It was already arduous for organisations to reconcile the demands of litigation and investigations in a foreign jurisdiction with the obligations under the EU’s General Data Protection Regulation (“GDPR”). The Schrems II decision, and the regulatory consequences stemming from it, added a further layer of complexity.

When an organisation has to disclose documents containing personal data to foreign courts or authorities in non-EEA “third countries”, such as the Securities and Exchange Commission in the context of United States based investigations, a significant number of GDPR-regulated international transfers can be involved.

  1. There may be an intra-group transfer.
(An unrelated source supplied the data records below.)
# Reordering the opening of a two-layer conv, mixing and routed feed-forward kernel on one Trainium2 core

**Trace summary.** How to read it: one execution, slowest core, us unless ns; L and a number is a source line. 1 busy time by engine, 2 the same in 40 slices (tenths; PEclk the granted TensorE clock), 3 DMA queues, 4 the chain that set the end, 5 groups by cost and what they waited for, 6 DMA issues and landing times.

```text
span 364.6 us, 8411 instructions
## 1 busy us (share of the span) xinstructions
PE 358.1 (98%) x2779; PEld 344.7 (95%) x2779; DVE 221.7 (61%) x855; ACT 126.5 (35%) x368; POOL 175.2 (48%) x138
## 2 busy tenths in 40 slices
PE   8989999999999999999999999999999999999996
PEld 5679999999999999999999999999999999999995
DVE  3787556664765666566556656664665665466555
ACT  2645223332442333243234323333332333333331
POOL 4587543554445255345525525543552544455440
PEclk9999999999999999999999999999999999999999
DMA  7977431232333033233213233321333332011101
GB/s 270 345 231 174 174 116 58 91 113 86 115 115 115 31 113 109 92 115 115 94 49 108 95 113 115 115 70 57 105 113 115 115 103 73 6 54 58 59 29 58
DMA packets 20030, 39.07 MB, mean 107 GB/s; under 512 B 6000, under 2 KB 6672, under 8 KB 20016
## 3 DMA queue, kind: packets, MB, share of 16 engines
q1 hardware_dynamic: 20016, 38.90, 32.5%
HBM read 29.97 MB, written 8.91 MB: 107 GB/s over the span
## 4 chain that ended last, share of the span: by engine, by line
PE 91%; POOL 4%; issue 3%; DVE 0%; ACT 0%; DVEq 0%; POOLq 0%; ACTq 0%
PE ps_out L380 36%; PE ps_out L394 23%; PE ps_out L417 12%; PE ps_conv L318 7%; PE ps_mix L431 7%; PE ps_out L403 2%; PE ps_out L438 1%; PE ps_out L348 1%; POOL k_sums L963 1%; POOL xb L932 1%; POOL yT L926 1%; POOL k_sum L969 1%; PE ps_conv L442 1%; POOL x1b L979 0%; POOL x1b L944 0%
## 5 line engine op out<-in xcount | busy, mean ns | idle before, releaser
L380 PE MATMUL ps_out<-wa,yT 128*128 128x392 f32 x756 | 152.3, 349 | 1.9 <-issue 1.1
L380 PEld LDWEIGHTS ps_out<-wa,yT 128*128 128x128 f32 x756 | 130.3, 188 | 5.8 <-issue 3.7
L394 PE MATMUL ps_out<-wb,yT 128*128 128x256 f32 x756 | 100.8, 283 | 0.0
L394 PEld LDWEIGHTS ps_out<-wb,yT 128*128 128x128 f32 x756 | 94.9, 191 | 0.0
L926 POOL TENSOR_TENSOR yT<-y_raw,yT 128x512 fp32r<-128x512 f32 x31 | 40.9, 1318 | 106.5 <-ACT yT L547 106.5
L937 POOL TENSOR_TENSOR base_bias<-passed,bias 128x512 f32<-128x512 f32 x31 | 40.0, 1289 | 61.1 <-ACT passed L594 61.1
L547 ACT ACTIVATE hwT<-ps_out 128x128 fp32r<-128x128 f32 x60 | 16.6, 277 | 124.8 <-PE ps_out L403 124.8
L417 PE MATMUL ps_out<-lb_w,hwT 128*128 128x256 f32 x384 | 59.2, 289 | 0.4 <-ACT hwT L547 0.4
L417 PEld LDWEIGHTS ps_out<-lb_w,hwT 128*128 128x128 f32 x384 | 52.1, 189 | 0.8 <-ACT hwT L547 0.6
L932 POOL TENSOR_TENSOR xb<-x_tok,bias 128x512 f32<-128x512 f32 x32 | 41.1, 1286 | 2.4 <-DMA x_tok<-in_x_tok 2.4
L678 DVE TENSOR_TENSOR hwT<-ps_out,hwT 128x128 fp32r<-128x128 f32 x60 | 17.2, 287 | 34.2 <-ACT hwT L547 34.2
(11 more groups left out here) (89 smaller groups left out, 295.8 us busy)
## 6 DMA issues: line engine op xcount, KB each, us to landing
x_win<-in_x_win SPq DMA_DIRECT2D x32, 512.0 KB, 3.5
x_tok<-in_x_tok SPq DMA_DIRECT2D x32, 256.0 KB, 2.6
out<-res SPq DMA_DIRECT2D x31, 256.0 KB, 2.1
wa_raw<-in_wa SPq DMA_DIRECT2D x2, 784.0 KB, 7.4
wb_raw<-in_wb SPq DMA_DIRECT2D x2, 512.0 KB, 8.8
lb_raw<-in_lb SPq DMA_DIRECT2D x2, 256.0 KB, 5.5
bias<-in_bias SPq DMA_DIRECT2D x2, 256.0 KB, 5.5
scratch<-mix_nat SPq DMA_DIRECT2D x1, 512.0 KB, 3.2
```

For example, between EU subsidiaries and their parent company in the US that is subject to the request or obligation.
  2. The process will typically implicate the sharing of personal data with external legal counsel in the EU or in a third country, and regularly with third party providers assisting with large-scale document reviews.
  3. Then there is the need to provide appropriate documents to the courts, foreign authority or regulator.
  4. Finally, organisations have to consider what onward transfer or data sharing may reasonably be expected as a consequence of providing the documents to such foreign courts or regulators. Although this transfer is out of the organisation’s control, it may need to be considered when deciding what information should be released and whether any steps can be taken to mitigate risks – not easy, especially when dealing with a regulator.

The impact of the Schrems II decision

On 16 July 2020, the Court of Justice of the European Union invalidated the EU-US Privacy Shield and confirmed – in a qualified way – the validity of the imperfect, but popular, European Commission-approved standard contractual clauses (“SCCs”). This simultaneously introduced greater doubt and complexity to organisations relying on SCCs.

"The loss of the less popular Privacy Shield will impact investigations and cross-border litigation far less than the uncertainty that now accompanies the use of SCCs."

The loss of the less popular Privacy Shield will impact investigations and cross-border litigation far less than the uncertainty that now accompanies the use of SCCs, especially when organisations have time constraints imposed by the proceedings. For example, if a European subsidiary is aware that data is to be transferred to a parent company outside the EEA and, thereafter, potentially to a regulator or foreign court, what does this mean for reliance on intra-group SCCs and the additional measures that might be required to guarantee adequacy of protection?

"Following Schrems II, organisations now need to risk assess whether SCCs provide adequate protection in light of the local legal framework of the recipient’s country and, where they do not, to deploy additional measures."

What other options are available to export data now?

There are some limited alternative options available. The use of Binding Corporate Rules for intra-group transfers during the document review process could be one, but this is only relevant for organisations that already have such rules in place. Organisations can also consider the derogations in Article 49 of the GDPR, but European Data Protection Board guidance states these are to be narrowly construed and most are irrelevant for the transfer of personal data in the context of international investigations and litigation.

CONCLUSION

The complexities of international data transfers now need to be assessed by reference to the European Data Protection Board’s draft recommendations on the use of supplemental measures adopted on 10 November 2020 (subject to public consultation until 21 December 2020). Organisations should continue monitoring the changing landscape of cross-border transfers and, in particular, be prepared to implement the European Commission’s new, updated SCCs expected to be adopted in early 2021 and currently available in draft. For organisations in the EU concerned about their ability to transfer data to the UK following Brexit, following this guidance will be vital. Unless and until the UK secures an adequacy ruling from the EU authorities, the UK itself is a “third country” after 31 December 2020. At the same time, transfers from the UK to the EEA will not be impacted, as the UK will formally recognise all EEA states as “adequate”.